In the preceding obituary of Jess Jackson, noting his prowess as an eminent domain lawyer before he became a vintner of Kendall-Jackson fame, we made some observations about the wretched Kaiser Development case, that Jess and your faithful servant handled in Hawaii in 1990. That caused additional information to trickle in, and we are now able to beef up our unkind assessment of that litigation with some additional data.
We already noted that after that case was over, Honolulu filed a condemnation action to take Queen’s Beach from the Bishop estate and deposited $11.6 million. This, we learn, came to 87 cents/square foot, which makes that offer a clear lowball. Using that pricing, you could buy a 10,000 sq. ft. beachfront lot — and what a beach! — for $8,700. Need we say more?

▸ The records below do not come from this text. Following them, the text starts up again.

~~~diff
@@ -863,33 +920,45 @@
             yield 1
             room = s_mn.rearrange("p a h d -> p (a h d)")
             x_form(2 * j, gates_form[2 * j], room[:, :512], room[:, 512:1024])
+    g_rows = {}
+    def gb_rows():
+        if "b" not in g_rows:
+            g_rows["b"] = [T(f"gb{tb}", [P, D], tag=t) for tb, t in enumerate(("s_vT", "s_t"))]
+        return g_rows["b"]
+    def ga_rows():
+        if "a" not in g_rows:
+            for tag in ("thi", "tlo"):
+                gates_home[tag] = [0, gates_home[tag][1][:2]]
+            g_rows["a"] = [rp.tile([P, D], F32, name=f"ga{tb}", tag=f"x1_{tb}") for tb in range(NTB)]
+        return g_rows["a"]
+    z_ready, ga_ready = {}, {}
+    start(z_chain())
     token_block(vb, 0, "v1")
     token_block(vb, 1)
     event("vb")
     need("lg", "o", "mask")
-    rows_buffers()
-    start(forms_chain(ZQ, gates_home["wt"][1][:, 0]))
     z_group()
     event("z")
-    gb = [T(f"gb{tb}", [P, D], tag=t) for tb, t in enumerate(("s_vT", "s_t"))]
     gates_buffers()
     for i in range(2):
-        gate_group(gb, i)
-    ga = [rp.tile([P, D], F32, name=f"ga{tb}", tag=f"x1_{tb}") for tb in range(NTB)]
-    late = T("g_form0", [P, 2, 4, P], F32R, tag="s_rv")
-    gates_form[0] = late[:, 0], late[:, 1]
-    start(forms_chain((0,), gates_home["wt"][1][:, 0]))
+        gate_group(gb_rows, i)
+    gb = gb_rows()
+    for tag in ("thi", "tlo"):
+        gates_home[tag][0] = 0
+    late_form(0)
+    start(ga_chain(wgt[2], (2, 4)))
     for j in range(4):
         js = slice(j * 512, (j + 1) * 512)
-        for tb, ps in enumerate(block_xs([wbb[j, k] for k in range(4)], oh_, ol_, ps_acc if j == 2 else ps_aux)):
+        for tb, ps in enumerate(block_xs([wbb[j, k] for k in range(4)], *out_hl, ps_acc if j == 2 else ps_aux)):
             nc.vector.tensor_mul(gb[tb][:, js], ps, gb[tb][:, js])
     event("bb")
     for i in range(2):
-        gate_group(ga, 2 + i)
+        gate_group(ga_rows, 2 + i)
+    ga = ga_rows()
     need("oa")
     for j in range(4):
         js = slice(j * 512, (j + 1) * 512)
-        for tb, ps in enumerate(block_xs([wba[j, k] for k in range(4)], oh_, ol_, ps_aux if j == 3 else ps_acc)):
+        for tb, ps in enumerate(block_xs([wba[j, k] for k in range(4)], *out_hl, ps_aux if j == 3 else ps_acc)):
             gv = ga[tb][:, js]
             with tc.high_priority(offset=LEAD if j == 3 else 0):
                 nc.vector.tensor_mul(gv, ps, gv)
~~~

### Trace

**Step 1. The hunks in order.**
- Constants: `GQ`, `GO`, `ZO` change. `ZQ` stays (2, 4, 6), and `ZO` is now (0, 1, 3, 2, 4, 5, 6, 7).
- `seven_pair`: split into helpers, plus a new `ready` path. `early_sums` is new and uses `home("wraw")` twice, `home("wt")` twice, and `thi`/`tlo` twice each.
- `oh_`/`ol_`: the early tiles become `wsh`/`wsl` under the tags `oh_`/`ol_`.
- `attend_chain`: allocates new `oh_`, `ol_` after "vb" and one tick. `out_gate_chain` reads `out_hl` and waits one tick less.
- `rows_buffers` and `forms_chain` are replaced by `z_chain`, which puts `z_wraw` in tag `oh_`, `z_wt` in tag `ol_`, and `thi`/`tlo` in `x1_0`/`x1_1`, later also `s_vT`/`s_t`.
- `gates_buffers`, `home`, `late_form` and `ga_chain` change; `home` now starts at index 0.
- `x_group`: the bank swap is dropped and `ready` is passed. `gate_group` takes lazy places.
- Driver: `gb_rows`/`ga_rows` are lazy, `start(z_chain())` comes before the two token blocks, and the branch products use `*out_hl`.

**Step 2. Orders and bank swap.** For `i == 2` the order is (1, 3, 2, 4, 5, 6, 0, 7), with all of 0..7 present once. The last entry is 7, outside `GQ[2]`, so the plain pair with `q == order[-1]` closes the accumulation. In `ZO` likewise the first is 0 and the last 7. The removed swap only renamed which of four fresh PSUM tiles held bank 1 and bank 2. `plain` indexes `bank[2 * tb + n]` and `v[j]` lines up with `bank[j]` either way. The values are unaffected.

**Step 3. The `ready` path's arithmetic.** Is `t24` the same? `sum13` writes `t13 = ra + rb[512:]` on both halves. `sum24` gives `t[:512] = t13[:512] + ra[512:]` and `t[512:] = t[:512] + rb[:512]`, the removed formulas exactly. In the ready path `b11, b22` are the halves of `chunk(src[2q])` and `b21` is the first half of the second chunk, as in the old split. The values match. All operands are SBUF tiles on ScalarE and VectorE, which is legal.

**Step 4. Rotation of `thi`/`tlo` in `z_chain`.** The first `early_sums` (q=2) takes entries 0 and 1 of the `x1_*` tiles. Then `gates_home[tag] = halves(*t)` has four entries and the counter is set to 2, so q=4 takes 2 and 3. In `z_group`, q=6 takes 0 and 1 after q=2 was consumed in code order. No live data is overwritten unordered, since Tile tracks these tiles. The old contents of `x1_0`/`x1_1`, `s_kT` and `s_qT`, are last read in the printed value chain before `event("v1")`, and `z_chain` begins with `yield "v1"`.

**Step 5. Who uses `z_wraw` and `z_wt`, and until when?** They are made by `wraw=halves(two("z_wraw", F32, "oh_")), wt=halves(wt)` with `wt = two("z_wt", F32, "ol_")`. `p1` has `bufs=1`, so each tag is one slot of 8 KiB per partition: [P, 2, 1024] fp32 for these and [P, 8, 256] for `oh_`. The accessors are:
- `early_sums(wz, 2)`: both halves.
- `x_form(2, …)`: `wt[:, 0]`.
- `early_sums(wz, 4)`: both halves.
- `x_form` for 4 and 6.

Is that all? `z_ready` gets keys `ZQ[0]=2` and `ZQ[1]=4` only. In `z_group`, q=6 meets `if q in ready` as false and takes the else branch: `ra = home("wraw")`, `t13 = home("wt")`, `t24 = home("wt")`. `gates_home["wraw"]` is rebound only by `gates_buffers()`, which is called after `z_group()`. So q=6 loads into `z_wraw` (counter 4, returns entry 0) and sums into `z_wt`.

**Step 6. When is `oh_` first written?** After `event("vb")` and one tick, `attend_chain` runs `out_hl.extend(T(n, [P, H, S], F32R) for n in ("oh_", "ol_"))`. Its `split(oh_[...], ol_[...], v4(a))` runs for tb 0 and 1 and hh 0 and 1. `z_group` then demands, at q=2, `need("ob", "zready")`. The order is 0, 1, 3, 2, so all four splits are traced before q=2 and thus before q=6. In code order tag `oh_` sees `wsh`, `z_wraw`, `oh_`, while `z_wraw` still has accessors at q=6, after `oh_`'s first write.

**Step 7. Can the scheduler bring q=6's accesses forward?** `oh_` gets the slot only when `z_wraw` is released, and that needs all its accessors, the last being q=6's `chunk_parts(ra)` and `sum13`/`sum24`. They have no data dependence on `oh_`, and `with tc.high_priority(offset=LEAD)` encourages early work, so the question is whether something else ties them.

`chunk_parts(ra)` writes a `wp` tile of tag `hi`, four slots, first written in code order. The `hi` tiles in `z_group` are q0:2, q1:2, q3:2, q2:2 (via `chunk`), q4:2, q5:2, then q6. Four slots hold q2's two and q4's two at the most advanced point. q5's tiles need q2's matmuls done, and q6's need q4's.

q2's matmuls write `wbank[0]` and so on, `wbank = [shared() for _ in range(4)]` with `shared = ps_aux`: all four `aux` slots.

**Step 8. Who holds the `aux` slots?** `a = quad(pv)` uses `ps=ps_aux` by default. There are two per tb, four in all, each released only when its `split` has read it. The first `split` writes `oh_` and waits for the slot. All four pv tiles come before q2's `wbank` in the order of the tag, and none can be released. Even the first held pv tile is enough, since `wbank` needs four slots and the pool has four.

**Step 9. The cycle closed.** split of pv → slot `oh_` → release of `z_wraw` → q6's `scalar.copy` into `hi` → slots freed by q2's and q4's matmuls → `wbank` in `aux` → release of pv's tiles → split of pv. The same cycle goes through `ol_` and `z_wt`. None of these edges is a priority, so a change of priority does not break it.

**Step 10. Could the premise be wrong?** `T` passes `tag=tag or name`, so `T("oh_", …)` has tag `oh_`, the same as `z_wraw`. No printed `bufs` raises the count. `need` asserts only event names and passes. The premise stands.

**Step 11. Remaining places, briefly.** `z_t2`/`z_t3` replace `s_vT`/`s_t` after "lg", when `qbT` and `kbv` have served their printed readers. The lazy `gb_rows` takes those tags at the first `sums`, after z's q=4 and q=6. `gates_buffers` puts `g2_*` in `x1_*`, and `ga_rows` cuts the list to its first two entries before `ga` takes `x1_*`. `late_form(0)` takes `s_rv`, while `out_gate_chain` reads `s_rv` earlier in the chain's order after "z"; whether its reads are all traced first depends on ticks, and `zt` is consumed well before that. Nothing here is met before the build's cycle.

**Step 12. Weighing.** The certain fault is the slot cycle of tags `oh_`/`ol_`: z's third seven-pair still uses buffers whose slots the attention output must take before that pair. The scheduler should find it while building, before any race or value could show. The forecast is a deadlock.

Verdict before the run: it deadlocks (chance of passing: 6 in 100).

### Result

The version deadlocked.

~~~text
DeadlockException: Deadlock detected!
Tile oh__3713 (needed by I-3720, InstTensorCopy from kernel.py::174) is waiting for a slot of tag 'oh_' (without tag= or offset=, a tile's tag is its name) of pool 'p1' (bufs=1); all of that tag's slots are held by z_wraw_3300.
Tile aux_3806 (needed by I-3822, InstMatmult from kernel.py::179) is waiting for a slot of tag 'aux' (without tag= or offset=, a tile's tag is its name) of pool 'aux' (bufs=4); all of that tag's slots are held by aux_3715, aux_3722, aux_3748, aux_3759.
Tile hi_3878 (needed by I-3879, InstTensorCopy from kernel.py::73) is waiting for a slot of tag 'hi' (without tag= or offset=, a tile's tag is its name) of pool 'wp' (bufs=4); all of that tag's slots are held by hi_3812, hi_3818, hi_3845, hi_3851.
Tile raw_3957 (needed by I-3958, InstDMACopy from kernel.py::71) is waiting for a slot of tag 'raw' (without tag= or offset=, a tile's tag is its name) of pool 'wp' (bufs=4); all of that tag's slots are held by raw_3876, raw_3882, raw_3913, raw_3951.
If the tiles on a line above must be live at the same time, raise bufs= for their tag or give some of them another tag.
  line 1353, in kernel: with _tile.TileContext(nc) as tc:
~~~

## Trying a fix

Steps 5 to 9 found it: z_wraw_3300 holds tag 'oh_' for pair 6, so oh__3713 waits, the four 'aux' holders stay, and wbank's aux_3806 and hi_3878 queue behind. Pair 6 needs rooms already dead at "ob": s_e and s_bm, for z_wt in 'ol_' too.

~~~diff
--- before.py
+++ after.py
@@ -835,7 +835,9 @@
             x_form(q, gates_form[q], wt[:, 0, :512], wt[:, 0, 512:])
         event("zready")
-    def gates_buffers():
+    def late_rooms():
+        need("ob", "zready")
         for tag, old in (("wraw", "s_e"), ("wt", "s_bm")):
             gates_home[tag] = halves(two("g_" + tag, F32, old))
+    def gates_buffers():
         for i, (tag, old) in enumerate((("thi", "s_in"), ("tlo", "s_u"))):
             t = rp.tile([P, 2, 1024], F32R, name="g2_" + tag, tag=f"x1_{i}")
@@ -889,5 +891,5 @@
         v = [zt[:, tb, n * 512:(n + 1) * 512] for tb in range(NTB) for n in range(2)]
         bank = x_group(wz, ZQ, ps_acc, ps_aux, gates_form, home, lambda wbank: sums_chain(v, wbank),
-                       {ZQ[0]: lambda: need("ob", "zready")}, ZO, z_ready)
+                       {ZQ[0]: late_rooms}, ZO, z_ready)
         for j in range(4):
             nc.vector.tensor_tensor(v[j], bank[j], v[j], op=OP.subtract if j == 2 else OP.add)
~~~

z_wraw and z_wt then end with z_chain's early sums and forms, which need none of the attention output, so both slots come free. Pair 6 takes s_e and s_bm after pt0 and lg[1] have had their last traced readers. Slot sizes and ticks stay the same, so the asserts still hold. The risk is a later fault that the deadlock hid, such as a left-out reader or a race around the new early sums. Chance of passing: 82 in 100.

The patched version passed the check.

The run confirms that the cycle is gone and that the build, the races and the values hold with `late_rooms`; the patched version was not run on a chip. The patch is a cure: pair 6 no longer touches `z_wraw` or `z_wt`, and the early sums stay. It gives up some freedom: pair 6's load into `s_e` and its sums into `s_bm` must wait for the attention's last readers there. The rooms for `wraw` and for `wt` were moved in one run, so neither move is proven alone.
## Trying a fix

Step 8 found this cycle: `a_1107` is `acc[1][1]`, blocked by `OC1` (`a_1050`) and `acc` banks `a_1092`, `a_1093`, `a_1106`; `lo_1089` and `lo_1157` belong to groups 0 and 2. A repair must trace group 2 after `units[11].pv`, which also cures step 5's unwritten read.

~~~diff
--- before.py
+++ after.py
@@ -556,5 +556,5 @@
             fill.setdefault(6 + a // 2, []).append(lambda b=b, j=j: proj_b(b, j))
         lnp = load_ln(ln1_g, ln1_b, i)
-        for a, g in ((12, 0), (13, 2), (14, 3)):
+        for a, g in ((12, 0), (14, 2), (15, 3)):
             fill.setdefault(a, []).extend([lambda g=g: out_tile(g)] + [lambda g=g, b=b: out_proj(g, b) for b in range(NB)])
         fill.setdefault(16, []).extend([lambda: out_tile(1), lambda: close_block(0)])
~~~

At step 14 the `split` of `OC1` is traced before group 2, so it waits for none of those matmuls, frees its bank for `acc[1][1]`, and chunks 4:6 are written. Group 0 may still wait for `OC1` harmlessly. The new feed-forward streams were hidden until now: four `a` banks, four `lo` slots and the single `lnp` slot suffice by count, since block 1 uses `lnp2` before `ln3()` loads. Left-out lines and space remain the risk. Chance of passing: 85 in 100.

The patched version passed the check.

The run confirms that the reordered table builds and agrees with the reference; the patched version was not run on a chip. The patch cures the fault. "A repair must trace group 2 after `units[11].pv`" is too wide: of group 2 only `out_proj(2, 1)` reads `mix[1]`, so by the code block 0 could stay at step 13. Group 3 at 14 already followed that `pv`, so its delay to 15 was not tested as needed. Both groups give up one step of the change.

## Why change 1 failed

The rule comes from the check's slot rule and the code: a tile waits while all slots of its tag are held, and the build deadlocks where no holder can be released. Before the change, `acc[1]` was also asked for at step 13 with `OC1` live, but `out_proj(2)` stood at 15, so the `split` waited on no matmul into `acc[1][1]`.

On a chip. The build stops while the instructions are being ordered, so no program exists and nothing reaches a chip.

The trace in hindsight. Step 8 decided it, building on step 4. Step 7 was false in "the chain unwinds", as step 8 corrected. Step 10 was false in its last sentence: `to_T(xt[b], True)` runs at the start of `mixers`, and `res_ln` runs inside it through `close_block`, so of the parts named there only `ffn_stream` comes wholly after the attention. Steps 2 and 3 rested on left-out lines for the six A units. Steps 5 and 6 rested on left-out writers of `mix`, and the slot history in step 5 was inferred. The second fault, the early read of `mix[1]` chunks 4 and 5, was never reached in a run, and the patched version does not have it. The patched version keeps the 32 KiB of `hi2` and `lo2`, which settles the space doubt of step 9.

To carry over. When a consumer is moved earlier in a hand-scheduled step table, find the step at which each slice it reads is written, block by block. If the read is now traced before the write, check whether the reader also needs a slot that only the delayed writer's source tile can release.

So a question virtually asks itself: since Honolulu did intend to acquire Queen’s Beach, why didn’t it just make an offer and file an eminent domain action if necessary, as required by the Uniform Relocation Assistance Act, instead of attempting extortion and going through that tortuous inverse condemnation litigation that in the end must have cost the city a pretty penny but gained the city nothing because it de facto conceded the fight by later filing its direct condemnation action? Did the powers that be in City Hall actually believe that the city could steal Queen’s Beach? You tell us.
For the complete Honolulu Star-Bulletin article reporting the filing of the direct condemnation action to take Queen’s Beach (now known as Ka Iwi) go to
Follow up. This condemnation action eventually settled for $12.8 million (evidently consisting of the deposit, plus interest), even though the Bishop Estate/Kamehameha Schools properly thought its fair value was $80 million. The condemnation action settled for less because, as reported by the Honolulu Advertiser, the land had been downzoned (evidently in anticipation of the condemnation, which is illegal — the constitutional “just compensation” clause contemplates fair market value undiminished by the anticipation of the condemnation). The division of the settlement amount was $8.12 million to Bishop Estate/Kamehameha Schools, plus 70% of the interest earned on the $11.6 million deposit. Kaiser Development got $3.48 million, plus 30% of that interest. Kaiser was in the picture because it had a contract to develop the subject property into a golf course.
The settlement resulted in state acquisition of 30 acres, the last part of the larger, 316-acre beach area. In a bit of fiscal legerdemain, $5.6 million of the settlement fund came from federal highway funds. Go figure.
For the Honolulu Advertiser story (State’s Purchase of Ka Iwi Will Preserve Shoreline, June 27, 2001) go to http://the.honoluluadvertiser.com/articla/2001/Jun27/In/In02a.html
Historical note. So it looks like the poor Hawaiians got screwed out of their land once again. Remember that the Bishop Estate/Kamehameha Schools is not a commercial venture like the other Hawaiian “missionary trusts.” It is a charitable trust created by Princess Bernice Pauahi Bishop, the last member of Hawaiian Royalty, when she left the remnant of royal Hawaiian crown land (which she held in trust for the Hawaiian people) to the trust, to be used in perpetuity to generate income with which to fund the Kamehameha Schools for Hawaiian children. So the Estate got lowballed so that visiting haoles and local NIMBYs can enjoy Queen’s Beach.